When the notification appeared on her phone screen, a slight curve touched her lips.
Being Braydon's wife really did make things easier.
After putting her phone aside, she returned to finishing her makeup.
Tonight was the auction for the land.
In her past life, Jacob had attended the same auction with only ten million dollars. In the end, he could only purchase the land in the east of the city.
Everyone laughed at him. Alec even mocked, "You spent money on that piece of trash? You really are pathetic."
Nobody believed the land held any value at all.
Later, though, everything changed once the treasure buried beneath that land was discovered.

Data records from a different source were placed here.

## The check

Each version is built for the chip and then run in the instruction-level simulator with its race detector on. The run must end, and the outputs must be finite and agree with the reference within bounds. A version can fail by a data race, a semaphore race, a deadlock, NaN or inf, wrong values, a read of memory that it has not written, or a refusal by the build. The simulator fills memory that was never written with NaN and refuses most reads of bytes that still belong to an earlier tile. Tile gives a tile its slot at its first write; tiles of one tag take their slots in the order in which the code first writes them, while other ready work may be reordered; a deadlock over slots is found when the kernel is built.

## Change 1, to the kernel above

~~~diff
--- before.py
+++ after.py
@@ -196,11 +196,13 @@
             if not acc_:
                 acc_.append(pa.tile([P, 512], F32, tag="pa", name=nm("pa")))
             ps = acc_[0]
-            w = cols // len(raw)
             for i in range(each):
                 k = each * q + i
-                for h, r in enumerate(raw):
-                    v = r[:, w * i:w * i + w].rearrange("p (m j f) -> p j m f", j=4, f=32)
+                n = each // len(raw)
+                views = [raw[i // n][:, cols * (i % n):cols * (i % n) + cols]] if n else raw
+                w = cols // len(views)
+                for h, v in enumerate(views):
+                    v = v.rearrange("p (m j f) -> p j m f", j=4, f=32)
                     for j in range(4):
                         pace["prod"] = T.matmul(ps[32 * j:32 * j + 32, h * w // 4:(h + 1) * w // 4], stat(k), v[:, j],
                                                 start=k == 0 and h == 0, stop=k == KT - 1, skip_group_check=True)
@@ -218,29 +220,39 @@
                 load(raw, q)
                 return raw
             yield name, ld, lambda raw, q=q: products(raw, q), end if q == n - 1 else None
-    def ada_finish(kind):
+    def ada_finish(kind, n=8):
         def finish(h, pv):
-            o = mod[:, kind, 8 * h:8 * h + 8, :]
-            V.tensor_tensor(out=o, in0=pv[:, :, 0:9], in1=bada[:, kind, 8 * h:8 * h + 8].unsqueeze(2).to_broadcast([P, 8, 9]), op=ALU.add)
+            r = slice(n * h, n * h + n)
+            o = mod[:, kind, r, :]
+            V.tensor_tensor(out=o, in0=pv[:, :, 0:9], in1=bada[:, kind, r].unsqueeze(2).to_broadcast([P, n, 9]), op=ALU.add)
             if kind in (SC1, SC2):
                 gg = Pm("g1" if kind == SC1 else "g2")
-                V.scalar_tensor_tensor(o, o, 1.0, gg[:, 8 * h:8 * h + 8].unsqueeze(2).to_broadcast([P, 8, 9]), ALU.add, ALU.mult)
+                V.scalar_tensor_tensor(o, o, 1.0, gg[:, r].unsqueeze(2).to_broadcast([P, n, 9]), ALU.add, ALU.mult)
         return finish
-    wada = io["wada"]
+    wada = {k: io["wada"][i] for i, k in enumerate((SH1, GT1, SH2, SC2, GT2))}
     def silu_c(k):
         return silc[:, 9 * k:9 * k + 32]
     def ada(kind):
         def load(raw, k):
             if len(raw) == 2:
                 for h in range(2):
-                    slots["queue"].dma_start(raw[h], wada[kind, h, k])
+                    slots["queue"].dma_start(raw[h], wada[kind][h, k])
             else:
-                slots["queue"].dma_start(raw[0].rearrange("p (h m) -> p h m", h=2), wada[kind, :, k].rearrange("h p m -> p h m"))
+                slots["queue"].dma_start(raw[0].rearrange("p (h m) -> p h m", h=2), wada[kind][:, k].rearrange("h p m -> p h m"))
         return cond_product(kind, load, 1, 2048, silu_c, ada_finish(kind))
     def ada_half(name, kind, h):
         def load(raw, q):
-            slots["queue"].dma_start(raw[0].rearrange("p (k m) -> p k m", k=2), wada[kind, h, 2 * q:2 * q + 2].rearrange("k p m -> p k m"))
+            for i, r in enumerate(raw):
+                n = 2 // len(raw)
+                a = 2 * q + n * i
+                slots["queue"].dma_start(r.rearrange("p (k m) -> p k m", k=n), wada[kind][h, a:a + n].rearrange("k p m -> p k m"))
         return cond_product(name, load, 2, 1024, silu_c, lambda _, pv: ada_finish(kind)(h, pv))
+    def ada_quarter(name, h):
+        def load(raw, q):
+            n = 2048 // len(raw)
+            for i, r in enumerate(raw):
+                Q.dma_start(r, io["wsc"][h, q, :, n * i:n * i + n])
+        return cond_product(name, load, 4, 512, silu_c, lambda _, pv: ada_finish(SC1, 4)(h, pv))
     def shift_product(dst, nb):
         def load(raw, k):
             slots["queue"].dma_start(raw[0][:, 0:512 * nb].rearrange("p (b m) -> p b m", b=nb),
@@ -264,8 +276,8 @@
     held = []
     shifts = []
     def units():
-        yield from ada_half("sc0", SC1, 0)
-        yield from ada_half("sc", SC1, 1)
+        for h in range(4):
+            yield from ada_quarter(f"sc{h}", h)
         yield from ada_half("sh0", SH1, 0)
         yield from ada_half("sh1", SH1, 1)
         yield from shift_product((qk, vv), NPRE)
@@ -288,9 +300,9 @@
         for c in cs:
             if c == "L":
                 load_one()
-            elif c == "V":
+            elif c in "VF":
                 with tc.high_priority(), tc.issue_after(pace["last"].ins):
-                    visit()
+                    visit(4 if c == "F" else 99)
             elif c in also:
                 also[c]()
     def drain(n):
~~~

Jacob's status rose overnight because of it. Meanwhile, the Lloyd family nearly regretted themselves to death.
Caroline remembered another thing even more clearly. At that time, she knelt before Vivian and begged her to put in a good word with Braydon.
The memory filled her with ridicule.
This time, she would secure that land.
By evening, the auction house had already filled with people.
Caroline arrived wearing a black dress that reached her knees. Her hair had been pinned up neatly, exposing her slender neck.
She wasn't wearing any jewelry that night. Still, people looked at her the moment she walked inside.
At nearly the same time, Braydon arrived outside the entrance.
A dark gray suit covered his tall figure while Jared followed beside him.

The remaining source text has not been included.